Inconveniently, we tell this story against a backdrop in which a lot of other people – and corporations – are telling a similar story in ways that seem more fun, but which are ultimately less real and less true.
This week my son commented on the “very fine line between church Christmas and Santa.” I asked him to tell me more and he said he just wished we did not have to work so hard to keep them separate. This is a conversation that I am sure we will continue having for years to come, and I am not really sure where his thinking was leading him. (He was likely reflecting on the fact that Santa decorations reside in one part of our home, and creche and angles reside in another.)
But I do know that he is already coming to understand something with which all Christians must struggle: this endeavor is difficult work.
We have a story to guard. Truth to seek. And Magic to embrace.
Deep Magic. Not Cheap Tricks.
That's what we need this #Advent pic.twitter.com/F21dhmA7MZ— Three Minute Ministry Mentor (@3MinuteMin) December 14, 2020
Magic? Magic in the church’s Christmas?
I came near to magic this week. The grandmother told a long and beautiful story, full of love and loss and magic – a story that helped the children to understand their own story – who they are in the world and from whom they had come.
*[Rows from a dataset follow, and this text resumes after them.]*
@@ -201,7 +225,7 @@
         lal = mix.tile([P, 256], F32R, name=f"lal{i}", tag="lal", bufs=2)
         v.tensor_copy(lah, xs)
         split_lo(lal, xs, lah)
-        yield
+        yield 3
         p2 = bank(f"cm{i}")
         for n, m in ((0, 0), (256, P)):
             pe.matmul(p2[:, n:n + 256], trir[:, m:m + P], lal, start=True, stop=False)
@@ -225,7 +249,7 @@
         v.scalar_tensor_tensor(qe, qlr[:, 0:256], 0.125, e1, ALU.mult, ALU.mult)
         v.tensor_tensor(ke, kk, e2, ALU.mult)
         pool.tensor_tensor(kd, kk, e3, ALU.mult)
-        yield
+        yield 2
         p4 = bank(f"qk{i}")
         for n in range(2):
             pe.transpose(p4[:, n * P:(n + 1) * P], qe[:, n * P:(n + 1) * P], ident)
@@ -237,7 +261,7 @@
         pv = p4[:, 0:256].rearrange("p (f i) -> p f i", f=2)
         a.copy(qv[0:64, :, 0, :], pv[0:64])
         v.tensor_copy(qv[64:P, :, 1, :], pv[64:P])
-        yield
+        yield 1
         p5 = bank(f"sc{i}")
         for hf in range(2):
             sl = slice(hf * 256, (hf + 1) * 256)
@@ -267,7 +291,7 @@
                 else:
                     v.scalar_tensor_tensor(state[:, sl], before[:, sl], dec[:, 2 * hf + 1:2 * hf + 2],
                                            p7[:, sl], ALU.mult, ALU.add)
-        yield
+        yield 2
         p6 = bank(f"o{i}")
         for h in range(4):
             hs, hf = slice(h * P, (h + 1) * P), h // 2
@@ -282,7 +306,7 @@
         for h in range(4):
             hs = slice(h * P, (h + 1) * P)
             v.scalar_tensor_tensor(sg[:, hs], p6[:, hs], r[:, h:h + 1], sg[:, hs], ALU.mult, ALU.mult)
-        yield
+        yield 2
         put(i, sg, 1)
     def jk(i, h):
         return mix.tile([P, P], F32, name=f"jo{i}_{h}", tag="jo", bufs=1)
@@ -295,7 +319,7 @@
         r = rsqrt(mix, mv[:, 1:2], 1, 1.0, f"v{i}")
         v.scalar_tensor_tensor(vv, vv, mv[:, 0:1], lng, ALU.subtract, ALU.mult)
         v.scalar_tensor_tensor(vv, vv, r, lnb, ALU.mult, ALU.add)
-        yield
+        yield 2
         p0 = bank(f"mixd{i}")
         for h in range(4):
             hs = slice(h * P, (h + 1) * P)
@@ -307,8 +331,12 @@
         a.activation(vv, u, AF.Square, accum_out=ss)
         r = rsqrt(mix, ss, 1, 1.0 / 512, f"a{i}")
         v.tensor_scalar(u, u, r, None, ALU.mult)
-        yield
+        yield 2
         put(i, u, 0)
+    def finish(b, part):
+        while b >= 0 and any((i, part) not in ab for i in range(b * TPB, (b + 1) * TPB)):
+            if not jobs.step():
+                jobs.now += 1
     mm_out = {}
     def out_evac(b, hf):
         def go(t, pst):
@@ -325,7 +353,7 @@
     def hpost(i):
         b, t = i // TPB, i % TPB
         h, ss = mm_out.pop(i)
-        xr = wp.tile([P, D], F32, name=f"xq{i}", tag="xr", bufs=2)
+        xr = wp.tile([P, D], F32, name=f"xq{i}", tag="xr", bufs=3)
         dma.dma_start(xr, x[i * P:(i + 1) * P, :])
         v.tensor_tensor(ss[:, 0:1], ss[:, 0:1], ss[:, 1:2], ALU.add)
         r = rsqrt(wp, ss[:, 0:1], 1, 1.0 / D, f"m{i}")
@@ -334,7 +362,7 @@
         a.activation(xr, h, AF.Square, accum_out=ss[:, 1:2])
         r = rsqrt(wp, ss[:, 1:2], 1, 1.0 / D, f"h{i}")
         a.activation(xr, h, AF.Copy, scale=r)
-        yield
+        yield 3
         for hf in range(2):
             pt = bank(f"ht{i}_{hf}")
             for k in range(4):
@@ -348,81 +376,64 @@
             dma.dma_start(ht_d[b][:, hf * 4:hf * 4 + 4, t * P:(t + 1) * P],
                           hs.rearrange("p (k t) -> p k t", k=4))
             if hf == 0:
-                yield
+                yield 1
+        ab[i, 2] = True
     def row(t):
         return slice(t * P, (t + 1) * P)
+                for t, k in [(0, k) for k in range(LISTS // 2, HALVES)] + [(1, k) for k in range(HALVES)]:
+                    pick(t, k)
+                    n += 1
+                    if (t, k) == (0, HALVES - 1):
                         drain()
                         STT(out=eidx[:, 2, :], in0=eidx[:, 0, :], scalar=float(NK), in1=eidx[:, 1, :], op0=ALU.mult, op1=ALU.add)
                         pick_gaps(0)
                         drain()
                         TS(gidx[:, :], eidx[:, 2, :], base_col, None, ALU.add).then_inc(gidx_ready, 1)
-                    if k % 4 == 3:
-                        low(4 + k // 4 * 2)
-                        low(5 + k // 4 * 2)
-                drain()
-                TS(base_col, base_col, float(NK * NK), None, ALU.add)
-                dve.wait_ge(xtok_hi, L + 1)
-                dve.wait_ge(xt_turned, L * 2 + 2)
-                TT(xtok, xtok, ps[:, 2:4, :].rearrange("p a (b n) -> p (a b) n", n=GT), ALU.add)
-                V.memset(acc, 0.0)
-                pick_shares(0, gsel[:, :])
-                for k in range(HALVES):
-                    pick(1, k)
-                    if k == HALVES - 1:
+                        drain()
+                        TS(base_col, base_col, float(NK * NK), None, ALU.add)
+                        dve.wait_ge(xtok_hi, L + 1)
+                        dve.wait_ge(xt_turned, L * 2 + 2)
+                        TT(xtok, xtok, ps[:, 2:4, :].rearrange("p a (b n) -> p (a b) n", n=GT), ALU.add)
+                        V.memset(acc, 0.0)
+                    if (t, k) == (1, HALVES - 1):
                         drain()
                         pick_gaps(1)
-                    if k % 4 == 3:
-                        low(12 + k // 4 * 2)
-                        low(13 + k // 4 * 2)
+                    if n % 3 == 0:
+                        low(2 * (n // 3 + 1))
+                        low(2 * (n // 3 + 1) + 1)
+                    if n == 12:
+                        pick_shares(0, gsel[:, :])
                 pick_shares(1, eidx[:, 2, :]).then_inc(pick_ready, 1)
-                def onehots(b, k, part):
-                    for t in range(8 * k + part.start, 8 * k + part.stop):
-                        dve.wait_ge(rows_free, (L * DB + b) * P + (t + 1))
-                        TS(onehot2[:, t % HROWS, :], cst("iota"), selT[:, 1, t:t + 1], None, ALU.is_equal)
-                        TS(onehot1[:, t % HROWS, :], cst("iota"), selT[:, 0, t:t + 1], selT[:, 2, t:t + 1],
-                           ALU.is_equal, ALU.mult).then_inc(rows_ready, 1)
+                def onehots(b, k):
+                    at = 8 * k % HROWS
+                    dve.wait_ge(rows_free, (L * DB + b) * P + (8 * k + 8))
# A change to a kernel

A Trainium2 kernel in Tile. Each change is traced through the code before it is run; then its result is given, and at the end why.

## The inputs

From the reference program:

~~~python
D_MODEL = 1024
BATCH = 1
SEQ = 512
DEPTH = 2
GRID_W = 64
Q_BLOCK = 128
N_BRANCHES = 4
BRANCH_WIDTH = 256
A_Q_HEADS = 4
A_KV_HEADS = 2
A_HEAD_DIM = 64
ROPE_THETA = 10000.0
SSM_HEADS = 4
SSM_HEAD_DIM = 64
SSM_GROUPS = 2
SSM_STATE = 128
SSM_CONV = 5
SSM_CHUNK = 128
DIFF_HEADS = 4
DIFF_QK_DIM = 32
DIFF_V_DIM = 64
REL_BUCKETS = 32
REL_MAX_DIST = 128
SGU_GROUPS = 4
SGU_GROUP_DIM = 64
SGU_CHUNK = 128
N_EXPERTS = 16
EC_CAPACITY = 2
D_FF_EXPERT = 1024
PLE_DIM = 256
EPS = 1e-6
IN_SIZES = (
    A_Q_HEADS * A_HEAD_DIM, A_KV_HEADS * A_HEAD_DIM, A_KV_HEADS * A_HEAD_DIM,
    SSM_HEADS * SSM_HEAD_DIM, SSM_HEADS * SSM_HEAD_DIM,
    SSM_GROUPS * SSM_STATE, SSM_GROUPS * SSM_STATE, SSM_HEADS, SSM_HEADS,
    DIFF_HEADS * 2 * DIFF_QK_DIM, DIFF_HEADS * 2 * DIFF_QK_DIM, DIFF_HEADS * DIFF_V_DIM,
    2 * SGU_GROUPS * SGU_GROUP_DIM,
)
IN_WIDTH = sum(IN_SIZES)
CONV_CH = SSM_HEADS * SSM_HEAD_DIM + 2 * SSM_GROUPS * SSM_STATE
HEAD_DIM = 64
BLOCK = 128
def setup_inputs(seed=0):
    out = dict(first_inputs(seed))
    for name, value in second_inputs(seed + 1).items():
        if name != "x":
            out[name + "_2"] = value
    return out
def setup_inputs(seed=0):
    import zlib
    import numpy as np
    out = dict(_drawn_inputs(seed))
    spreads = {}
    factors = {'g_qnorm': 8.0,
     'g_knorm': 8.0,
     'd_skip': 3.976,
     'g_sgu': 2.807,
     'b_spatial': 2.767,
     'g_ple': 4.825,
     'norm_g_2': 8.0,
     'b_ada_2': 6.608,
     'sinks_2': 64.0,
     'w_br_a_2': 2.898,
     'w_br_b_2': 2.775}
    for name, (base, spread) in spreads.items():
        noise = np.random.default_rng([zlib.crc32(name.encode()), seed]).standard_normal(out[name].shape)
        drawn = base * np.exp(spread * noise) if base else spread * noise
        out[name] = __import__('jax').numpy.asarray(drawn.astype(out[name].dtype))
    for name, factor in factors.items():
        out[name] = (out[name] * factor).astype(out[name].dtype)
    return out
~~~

“Why didn’t you tell us before?” the child asked her Grandmother.
“I had to wait for the right moment. When you were ready for the magic. Because it’s been ready for you.” Jingle Jangle: A Christmas Journey, Netflix (2020).
This has something to do with faith formation – I thought.
This has something to do with preparing people to encounter holy mystery.
Deeper Magic
Magic can be a helpful way to talk about the mysteries of our faith. In The Chronicles of Narnia, C.S. Lewis tells of the mystical reality he calls “Deeper Magic from before the dawn of time.” This magic undergirds the story arc of children coming to understand their own story. They know who they are in the world and from whom they came. They come to understand the merciful, sacrificial, and wise love of Aslan.
During Advent, this idea that “magic” and “mystery” are a part of our faith can be poignant and freeing! Using the idea of “Deep Magic” and the “Deeper Magic” can give us a hook on which to hang our unbelief, our doubts, our quibbles with reason and logic. It makes space for that sense that we simply cannot fully articulate the faith that we profess.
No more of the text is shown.